> **Work required**:
From the first line to the last, retype the data below exactly.

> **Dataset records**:
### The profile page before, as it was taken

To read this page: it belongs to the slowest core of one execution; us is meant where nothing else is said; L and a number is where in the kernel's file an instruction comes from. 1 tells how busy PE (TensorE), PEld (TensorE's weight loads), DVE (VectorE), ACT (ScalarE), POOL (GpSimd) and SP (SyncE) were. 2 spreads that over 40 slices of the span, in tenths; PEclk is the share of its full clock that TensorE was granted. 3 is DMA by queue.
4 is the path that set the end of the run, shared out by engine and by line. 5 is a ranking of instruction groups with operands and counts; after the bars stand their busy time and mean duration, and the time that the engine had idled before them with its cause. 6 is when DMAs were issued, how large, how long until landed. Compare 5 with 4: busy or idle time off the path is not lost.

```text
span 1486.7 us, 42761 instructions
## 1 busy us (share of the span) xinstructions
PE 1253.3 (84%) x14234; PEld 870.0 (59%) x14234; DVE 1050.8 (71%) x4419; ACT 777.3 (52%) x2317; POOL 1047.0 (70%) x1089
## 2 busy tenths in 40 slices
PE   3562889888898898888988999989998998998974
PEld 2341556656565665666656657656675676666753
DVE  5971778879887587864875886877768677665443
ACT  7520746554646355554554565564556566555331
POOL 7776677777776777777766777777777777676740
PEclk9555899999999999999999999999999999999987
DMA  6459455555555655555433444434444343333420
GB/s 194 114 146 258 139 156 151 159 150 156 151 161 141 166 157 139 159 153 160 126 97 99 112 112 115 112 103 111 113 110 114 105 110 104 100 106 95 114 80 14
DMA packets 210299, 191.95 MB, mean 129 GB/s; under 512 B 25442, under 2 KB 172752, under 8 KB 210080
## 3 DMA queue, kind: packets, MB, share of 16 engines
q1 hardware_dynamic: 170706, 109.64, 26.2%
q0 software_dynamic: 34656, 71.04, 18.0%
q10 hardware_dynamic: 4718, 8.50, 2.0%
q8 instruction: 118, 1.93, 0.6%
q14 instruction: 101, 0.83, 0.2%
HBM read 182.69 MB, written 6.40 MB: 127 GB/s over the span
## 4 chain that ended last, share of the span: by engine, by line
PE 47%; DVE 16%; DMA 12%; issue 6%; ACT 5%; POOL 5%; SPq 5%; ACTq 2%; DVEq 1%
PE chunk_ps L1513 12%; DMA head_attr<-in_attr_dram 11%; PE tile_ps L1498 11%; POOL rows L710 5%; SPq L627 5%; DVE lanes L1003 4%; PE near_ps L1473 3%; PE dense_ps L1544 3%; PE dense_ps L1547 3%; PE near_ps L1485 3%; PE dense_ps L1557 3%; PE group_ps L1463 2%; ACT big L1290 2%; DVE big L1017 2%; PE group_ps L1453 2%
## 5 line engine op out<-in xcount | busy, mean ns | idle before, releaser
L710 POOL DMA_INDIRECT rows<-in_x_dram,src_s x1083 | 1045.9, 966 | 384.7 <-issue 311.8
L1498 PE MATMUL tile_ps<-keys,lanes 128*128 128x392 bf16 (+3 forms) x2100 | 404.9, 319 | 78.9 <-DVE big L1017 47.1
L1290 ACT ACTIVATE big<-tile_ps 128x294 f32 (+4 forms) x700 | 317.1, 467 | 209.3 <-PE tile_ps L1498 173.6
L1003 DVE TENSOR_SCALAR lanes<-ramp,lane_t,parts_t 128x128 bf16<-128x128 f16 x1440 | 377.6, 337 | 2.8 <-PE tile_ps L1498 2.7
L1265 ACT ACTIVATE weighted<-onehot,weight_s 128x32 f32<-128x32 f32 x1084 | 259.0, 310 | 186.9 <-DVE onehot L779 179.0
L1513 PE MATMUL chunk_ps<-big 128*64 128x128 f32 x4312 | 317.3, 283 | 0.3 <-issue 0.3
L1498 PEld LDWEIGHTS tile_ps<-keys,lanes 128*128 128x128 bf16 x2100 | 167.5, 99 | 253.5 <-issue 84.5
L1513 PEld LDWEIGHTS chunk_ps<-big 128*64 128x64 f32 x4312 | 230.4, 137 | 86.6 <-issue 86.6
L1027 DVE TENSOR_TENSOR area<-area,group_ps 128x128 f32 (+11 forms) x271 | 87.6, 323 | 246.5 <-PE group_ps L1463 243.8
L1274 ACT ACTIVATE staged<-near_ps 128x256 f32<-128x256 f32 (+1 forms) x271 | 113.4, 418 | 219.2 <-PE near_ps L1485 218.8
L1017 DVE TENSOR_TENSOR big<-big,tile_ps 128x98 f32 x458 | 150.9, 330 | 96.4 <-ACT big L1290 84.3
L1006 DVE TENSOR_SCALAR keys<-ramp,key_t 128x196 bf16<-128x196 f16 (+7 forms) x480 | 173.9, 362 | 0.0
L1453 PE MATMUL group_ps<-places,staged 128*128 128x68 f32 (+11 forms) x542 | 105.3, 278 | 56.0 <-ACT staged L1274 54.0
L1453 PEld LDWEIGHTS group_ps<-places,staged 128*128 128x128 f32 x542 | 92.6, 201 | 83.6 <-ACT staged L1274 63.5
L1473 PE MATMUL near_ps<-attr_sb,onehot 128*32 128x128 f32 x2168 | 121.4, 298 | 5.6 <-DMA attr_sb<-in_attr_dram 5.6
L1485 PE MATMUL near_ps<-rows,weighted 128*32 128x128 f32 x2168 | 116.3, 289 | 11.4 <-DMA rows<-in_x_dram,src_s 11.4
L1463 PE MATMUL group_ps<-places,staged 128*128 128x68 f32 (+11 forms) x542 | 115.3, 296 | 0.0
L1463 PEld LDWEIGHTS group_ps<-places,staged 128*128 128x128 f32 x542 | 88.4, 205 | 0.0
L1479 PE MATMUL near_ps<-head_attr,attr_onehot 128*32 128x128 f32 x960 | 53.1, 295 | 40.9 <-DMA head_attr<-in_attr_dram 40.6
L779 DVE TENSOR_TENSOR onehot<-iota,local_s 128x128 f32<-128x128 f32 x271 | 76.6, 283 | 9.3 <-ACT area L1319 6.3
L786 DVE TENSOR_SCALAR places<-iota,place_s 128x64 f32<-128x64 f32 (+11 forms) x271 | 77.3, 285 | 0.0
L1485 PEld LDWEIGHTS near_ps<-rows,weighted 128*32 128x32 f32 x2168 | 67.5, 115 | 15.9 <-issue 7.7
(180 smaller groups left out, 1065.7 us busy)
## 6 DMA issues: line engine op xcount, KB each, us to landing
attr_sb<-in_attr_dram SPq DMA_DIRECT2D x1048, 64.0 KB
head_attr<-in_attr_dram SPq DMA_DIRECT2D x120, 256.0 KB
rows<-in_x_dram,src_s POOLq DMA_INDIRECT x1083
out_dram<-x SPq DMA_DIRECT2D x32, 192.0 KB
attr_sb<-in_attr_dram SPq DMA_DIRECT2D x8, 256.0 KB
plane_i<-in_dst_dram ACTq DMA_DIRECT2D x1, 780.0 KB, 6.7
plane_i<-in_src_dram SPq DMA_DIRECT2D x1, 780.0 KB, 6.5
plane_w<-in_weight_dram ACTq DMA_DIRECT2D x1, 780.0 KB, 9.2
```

> **Answer box**:
### The profile page before, as it was taken

To read this page: it belongs to the slowest core of one execution; us is meant where nothing else is said; L and a number is where in the kernel's file an instruction comes from. 1 tells how busy PE (TensorE), PEld (TensorE's weight loads), DVE (VectorE), ACT (ScalarE), POOL (GpSimd) and SP (SyncE) were. 2 spreads that over 40 slices of the span, in tenths; PEclk is the share of its full clock that TensorE was granted. 3 is DMA by queue.
4 is the path that set the end of the run, shared out by engine and by line. 5 is a ranking of instruction groups with operands and counts; after the bars stand their busy time and mean duration, and the time that the engine had idled before them with its cause. 6 is when DMAs were issued, how large, how long until landed. Compare 5 with 4: busy or idle time off the path is not lost.

```text
span 1486.7 us, 42761 instructions
## 1 busy us (share of the span) xinstructions
PE 1253.3 (84%) x14234; PEld 870.0 (59%) x14234; DVE 1050.8 (71%) x4419; ACT 777.3 (52%) x2317; POOL 1047.0 (70%) x1089
## 2 busy tenths in 40 slices
PE   3562889888898898888988999989998998998974
PEld 2341556656565665666656657656675676666753
DVE  5971778879887587864875886877768677665443
ACT  7520746554646355554554565564556566555331
POOL 7776677777776777777766777777777777676740
PEclk9555899999999999999999999999999999999987
DMA  6459455555555655555433444434444343333420
GB/s 194 114 146 258 139 156 151 159 150 156 151 161 141 166 157 139 159 153 160 126 97 99 112 112 115 112 103 111 113 110 114 105 110 104 100 106 95 114 80 14
DMA packets 210299, 191.95 MB, mean 129 GB/s; under 512 B 25442, under 2 KB 172752, under 8 KB 210080
## 3 DMA queue, kind: packets, MB, share of 16 engines
q1 hardware_dynamic: 170706, 109.64, 26.2%
q0 software_dynamic: 34656, 71.04, 18.0%
q10 hardware_dynamic: 4718, 8.50, 2.0%
q8 instruction: 118, 1.93, 0.6%
q14 instruction: 101, 0.83, 0.2%
HBM read 182.69 MB, written 6.40 MB: 127 GB/s over the span
## 4 chain that ended last, share of the span: by engine, by line
PE 47%; DVE 16%; DMA 12%; issue 6%; ACT 5%; POOL 5%; SPq 5%; ACTq 2%; DVEq 1%
PE chunk_ps L1513 12%; DMA head_attr<-in_attr_dram 11%; PE tile_ps L1498 11%; POOL rows L710 5%; SPq L627 5%; DVE lanes L1003 4%; PE near_ps L1473 3%; PE dense_ps L1544 3%; PE dense_ps L1547 3%; PE near_ps L1485 3%; PE dense_ps L1557 3%; PE group_ps L1463 2%; ACT big L1290 2%; DVE big L1017 2%; PE group_ps L1453 2%
## 5 line engine op out<-in xcount | busy, mean ns | idle before, releaser
L710 POOL DMA_INDIRECT rows<-in_x_dram,src_s x1083 | 1045.9, 966 | 384.7 <-issue 311.8
L1498 PE MATMUL tile_ps<-keys,lanes 128*128 128x392 bf16 (+3 forms) x2100 | 404.9, 319 | 78.9 <-DVE big L1017 47.1
L1290 ACT ACTIVATE big<-tile_ps 128x294 f32 (+4 forms) x700 | 317.1, 467 | 209.3 <-PE tile_ps L1498 173.6
L1003 DVE TENSOR_SCALAR lanes<-ramp,lane_t,parts_t 128x128 bf16<-128x128 f16 x1440 | 377.6, 337 | 2.8 <-PE tile_ps L1498 2.7
L1265 ACT ACTIVATE weighted<-onehot,weight_s 128x32 f32<-128x32 f32 x1084 | 259.0, 310 | 186.9 <-DVE onehot L779 179.0
L1513 PE MATMUL chunk_ps<-big 128*64 128x128 f32 x4312 | 317.3, 283 | 0.3 <-issue 0.3
L1498 PEld LDWEIGHTS tile_ps<-keys,lanes 128*128 128x128 bf16 x2100 | 167.5, 99 | 253.5 <-issue 84.5
L1513 PEld LDWEIGHTS chunk_ps<-big 128*64 128x64 f32 x4312 | 230.4, 137 | 86.6 <-issue 86.6
L1027 DVE TENSOR_TENSOR area<-area,group_ps 128x128 f32 (+11 forms) x271 | 87.6, 323 | 246.5 <-PE group_ps L1463 243.8
L1274 ACT ACTIVATE staged<-near_ps 128x256 f32<-128x256 f32 (+1 forms) x271 | 113.4, 418 | 219.2 <-PE near_ps L1485 218.8
L1017 DVE TENSOR_TENSOR big<-big,tile_ps 128x98 f32 x458 | 150.9, 330 | 96.4 <-ACT big L1290 84.3
L1006 DVE TENSOR_SCALAR keys<-ramp,key_t 128x196 bf16<-128x196 f16 (+7 forms) x480 | 173.9, 362 | 0.0
L1453 PE MATMUL group_ps<-places,staged 128*128 128x68 f32 (+11 forms) x542 | 105.3, 278 | 56.0 <-ACT staged L1274 54.0
L1453 PEld LDWEIGHTS group_ps<-places,staged 128*128 128x128 f32 x542 | 92.6, 201 | 83.6 <-ACT staged L1274 63.5
L1473 PE MATMUL near_ps<-attr_sb,onehot 128*32 128x128 f32 x2168 | 121.4, 298 | 5.6 <-DMA attr_sb<-in_attr_dram 5.6
L1485 PE MATMUL near_ps<-rows,weighted 128*32 128x128 f32 x2168 | 116.3, 289 | 11.4 <-DMA rows<-in_x_dram,src_s 11.4
L1463 PE MATMUL group_ps<-places,staged 128*128 128x68 f32 (+11 forms) x542 | 115.3, 296 | 0.0
L1463 PEld LDWEIGHTS group_ps<-places,staged 128*128 128x128 f32 x542 | 88.4, 205 | 0.0
L1479 PE MATMUL near_ps<-head_attr,attr_onehot 128*32 128x128 f32 x960 | 53.1, 295 | 40.9 <-DMA head_attr<-in_attr_dram 40.6
L779 DVE TENSOR_TENSOR onehot<-iota,local_s 128x128 f32<-128x128 f32 x271 | 76.6, 283 | 9.3 <-ACT area L1319 6.3
L786 DVE TENSOR_SCALAR places<-iota,place_s 128x64 f32<-128x64 f32 (+11 forms) x271 | 77.3, 285 | 0.0
L1485 PEld LDWEIGHTS near_ps<-rows,weighted 128*32 128x32 f32 x2168 | 67.5, 115 | 15.9 <-issue 7.7
(180 smaller groups left out, 1065.7 us busy)
## 6 DMA issues: line engine op xcount, KB each, us to landing
attr_sb<-in_attr_dram SPq DMA_DIRECT2D x1048, 64.0 KB
head_attr<-in_attr_dram SPq DMA_DIRECT2D x120, 256.0 KB
rows<-in_x_dram,src_s POOLq DMA_INDIRECT x1083
out_dram<-x SPq DMA_DIRECT2D x32, 192.0 KB
attr_sb<-in_attr_dram SPq DMA_DIRECT2D x8, 256.0 KB
plane_i<-in_dst_dram ACTq DMA_DIRECT2D x1, 780.0 KB, 6.7
plane_i<-in_src_dram SPq DMA_DIRECT2D x1, 780.0 KB, 6.5
plane_w<-in_weight_dram ACTq DMA_DIRECT2D x1, 780.0 KB, 9.2
```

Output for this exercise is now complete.